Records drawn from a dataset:
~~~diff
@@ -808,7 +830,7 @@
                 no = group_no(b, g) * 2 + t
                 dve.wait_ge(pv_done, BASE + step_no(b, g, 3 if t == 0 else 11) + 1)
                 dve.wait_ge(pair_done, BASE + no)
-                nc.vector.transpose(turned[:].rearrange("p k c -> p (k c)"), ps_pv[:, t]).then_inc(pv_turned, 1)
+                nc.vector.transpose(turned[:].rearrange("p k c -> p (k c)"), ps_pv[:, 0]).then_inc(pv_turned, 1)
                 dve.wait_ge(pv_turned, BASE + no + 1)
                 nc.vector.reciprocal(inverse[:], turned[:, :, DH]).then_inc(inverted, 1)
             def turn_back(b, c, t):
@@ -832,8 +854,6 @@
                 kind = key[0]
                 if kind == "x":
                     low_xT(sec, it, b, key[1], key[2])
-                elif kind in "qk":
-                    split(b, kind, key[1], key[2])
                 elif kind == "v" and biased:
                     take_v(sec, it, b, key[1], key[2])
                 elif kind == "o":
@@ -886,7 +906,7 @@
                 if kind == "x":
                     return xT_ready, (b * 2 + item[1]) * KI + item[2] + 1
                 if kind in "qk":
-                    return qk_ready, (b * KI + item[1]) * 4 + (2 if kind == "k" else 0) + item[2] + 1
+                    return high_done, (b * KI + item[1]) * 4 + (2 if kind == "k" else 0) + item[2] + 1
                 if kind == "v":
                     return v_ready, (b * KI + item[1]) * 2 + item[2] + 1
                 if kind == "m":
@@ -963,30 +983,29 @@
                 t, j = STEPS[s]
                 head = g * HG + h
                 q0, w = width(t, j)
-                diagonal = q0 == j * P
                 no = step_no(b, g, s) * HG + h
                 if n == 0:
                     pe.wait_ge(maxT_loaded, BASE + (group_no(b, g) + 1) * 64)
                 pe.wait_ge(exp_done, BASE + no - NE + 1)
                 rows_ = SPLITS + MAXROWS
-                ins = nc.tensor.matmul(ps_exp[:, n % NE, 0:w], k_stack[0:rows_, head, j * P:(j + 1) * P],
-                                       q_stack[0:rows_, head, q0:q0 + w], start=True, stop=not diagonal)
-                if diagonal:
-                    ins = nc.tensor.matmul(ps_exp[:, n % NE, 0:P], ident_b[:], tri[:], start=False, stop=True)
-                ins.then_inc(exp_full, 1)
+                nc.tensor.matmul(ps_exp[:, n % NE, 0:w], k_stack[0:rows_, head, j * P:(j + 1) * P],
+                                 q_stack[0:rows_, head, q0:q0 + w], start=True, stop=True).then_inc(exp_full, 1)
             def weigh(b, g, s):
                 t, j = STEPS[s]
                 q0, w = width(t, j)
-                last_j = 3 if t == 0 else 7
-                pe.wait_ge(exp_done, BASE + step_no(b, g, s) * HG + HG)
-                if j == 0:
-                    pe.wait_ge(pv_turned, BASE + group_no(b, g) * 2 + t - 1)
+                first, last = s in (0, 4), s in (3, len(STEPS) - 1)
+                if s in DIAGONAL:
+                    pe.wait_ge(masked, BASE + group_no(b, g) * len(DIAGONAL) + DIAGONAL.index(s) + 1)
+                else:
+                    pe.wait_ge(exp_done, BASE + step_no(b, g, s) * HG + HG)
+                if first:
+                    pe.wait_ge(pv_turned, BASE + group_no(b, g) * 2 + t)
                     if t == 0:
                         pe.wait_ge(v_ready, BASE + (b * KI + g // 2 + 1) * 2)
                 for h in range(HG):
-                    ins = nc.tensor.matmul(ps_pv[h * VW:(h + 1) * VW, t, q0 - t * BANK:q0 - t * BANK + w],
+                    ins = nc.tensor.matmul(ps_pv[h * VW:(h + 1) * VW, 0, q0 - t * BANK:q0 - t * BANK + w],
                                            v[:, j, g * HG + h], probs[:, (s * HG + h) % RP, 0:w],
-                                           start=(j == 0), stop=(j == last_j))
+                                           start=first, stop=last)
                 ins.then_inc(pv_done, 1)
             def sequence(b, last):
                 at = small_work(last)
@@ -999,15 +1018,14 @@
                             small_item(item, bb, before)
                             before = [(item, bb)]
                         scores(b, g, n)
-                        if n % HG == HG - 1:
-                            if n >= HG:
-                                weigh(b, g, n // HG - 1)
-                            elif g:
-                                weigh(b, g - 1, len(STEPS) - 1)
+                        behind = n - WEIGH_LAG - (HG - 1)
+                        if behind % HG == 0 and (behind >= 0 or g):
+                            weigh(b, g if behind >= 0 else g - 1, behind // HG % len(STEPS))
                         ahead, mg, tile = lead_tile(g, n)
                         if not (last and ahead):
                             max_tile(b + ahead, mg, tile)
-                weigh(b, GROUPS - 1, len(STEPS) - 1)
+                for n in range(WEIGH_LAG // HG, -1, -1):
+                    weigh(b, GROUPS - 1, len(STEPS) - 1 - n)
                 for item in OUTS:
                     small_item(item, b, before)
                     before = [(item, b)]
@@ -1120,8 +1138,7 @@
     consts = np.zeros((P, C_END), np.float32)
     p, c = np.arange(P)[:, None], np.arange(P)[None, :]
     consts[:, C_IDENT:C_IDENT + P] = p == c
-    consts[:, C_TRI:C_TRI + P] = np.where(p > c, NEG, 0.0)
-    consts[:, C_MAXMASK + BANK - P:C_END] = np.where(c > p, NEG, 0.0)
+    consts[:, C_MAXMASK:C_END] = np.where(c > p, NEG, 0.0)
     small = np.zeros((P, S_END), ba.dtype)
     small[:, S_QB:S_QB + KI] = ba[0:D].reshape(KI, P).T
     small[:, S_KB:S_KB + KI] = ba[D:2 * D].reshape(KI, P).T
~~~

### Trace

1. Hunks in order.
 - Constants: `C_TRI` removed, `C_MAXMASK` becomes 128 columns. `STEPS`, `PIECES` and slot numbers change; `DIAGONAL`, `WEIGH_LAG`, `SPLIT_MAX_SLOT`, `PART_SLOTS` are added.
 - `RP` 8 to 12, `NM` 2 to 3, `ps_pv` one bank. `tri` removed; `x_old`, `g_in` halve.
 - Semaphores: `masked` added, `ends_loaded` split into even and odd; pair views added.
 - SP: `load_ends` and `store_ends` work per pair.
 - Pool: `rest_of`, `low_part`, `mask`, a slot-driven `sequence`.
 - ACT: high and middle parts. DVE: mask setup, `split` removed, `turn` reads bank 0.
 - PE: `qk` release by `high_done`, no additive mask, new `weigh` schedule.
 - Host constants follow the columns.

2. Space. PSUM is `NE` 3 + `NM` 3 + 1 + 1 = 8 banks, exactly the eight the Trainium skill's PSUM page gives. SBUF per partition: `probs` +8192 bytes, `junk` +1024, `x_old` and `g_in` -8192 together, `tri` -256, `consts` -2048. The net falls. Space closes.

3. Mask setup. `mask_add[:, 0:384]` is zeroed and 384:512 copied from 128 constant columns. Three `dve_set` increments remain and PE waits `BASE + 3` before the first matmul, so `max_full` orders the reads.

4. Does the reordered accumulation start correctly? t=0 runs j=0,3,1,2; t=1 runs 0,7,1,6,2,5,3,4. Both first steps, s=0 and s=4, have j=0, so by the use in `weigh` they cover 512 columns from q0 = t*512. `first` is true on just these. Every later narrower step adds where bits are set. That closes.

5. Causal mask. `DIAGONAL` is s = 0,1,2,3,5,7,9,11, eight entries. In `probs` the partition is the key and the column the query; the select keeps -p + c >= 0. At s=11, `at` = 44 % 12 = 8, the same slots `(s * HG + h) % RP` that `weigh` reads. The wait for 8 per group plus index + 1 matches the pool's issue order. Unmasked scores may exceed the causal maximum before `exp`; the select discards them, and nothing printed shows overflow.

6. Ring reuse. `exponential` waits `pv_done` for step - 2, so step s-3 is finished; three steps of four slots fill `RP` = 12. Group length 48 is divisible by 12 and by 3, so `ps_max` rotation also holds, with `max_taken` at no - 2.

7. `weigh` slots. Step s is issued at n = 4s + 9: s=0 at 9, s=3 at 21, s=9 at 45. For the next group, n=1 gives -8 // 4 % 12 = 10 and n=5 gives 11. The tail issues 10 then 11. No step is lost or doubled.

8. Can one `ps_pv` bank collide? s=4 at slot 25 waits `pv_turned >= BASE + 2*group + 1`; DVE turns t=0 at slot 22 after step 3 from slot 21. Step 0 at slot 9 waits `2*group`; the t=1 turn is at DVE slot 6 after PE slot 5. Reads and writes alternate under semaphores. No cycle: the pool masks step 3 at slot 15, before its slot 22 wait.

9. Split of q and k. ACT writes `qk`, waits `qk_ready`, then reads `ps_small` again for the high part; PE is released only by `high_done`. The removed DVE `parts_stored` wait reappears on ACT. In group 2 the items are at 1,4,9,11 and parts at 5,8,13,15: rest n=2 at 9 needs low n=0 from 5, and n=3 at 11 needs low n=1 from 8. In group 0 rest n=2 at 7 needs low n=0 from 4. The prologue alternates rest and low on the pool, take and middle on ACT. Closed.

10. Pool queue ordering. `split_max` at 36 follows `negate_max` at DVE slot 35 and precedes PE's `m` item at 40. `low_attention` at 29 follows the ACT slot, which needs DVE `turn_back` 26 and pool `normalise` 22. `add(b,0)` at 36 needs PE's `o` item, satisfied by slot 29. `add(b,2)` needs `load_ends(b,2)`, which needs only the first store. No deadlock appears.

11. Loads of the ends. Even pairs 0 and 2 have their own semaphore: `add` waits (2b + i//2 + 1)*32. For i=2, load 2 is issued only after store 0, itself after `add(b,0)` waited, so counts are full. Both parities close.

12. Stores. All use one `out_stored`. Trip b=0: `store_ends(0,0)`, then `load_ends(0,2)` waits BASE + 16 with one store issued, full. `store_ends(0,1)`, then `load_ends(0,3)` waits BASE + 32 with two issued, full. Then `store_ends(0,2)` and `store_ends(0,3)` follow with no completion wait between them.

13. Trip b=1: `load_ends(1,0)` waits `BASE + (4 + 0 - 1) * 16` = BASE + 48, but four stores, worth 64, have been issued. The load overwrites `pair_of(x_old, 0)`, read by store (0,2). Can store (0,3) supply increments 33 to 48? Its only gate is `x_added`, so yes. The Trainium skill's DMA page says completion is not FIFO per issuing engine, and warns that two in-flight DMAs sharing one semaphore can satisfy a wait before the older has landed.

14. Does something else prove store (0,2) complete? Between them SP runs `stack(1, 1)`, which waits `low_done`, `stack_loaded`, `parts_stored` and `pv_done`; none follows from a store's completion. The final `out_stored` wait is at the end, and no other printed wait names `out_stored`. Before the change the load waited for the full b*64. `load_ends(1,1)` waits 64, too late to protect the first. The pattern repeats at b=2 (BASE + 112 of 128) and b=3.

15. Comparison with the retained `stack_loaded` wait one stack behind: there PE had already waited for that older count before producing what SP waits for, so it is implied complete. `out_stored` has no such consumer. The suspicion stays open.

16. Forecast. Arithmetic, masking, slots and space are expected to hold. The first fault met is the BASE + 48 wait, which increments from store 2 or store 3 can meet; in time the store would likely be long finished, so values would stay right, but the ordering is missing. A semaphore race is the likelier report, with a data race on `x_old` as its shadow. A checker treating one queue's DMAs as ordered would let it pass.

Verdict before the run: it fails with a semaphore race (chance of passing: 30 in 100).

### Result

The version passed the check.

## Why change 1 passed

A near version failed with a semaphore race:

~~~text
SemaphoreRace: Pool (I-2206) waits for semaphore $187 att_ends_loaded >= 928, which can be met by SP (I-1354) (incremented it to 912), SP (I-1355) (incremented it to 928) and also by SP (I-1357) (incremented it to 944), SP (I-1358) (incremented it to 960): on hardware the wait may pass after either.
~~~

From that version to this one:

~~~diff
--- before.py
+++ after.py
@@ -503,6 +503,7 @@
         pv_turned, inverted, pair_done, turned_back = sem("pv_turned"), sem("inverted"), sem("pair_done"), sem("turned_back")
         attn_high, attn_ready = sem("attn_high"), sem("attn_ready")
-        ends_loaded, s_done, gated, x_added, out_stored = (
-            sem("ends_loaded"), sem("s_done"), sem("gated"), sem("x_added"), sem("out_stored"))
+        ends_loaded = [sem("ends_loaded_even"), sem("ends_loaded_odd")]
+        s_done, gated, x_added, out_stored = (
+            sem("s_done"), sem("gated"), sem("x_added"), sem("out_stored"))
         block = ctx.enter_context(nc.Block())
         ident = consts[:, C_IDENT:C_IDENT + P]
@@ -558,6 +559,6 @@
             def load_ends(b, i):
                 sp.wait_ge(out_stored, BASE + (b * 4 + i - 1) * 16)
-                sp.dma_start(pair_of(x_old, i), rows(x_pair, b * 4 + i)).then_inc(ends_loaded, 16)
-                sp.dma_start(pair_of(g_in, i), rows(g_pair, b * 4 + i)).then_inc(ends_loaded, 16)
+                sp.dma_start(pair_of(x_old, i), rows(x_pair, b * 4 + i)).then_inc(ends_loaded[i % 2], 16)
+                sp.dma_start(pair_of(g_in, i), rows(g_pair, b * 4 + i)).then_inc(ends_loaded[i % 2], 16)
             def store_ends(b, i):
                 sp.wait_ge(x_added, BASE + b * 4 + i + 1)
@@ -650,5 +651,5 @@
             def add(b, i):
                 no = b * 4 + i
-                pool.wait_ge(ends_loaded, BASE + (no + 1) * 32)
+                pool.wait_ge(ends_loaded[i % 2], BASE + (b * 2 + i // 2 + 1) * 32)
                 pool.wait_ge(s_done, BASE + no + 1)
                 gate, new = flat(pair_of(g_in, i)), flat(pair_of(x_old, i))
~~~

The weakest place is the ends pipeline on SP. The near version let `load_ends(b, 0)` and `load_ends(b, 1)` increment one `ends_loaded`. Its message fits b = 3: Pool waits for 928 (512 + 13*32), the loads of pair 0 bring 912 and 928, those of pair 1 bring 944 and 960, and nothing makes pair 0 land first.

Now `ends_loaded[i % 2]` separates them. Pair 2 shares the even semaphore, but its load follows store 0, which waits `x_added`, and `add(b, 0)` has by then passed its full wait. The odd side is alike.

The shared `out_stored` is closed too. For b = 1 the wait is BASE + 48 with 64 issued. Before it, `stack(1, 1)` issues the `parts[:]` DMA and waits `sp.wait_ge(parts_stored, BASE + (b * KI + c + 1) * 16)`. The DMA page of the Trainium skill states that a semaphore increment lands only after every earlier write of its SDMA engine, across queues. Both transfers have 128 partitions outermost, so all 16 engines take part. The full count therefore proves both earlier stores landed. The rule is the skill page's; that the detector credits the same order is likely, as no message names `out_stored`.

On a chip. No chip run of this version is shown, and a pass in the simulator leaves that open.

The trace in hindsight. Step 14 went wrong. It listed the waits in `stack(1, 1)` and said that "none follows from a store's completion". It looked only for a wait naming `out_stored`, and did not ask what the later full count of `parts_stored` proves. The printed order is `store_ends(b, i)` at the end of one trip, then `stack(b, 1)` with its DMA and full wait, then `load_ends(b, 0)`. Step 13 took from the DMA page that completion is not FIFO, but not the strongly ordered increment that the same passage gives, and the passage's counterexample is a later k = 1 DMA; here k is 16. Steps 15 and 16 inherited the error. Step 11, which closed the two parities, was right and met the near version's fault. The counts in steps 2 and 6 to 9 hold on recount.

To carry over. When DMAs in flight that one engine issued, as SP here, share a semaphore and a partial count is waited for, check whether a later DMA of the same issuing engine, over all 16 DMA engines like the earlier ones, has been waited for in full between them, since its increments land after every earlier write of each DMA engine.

## EXERCISE OBJECTIVE
Reproduce only the lines above spanning from the line containing "slot 22 wait." through the line containing "12. Stores. All", word for word.

## RESULT FOR THIS TASK
8. Can one `ps_pv` bank collide? s=4 at slot 25 waits `pv_turned >= BASE + 2*group + 1`; DVE turns t=0 at slot 22 after step 3 from slot 21. Step 0 at slot 9 waits `2*group`; the t=1 turn is at DVE slot 6 after PE slot 5. Reads and writes alternate under semaphores. No cycle: the pool masks step 3 at slot 15, before its slot 22 wait.

9. Split of q and k. ACT writes `qk`, waits `qk_ready`, then reads `ps_small` again for the high part; PE is released only by `high_done`. The removed DVE `parts_stored` wait reappears on ACT. In group 2 the items are at 1,4,9,11 and parts at 5,8,13,15: rest n=2 at 9 needs low n=0 from 5, and n=3 at 11 needs low n=1 from 8. In group 0 rest n=2 at 7 needs low n=0 from 4. The prologue alternates rest and low on the pool, take and middle on ACT. Closed.

10. Pool queue ordering. `split_max` at 36 follows `negate_max` at DVE slot 35 and precedes PE's `m` item at 40. `low_attention` at 29 follows the ACT slot, which needs DVE `turn_back` 26 and pool `normalise` 22. `add(b,0)` at 36 needs PE's `o` item, satisfied by slot 29. `add(b,2)` needs `load_ends(b,2)`, which needs only the first store. No deadlock appears.

11. Loads of the ends. Even pairs 0 and 2 have their own semaphore: `add` waits (2b + i//2 + 1)*32. For i=2, load 2 is issued only after store 0, itself after `add(b,0)` waited, so counts are full. Both parities close.

12. Stores. All use one `out_stored`. Trip b=0: `store_ends(0,0)`, then `load_ends(0,2)` waits BASE + 16 with one store issued, full. `store_ends(0,1)`, then `load_ends(0,3)` waits BASE + 32 with two issued, full. Then `store_ends(0,2)` and `store_ends(0,3)` follow with no completion wait between them.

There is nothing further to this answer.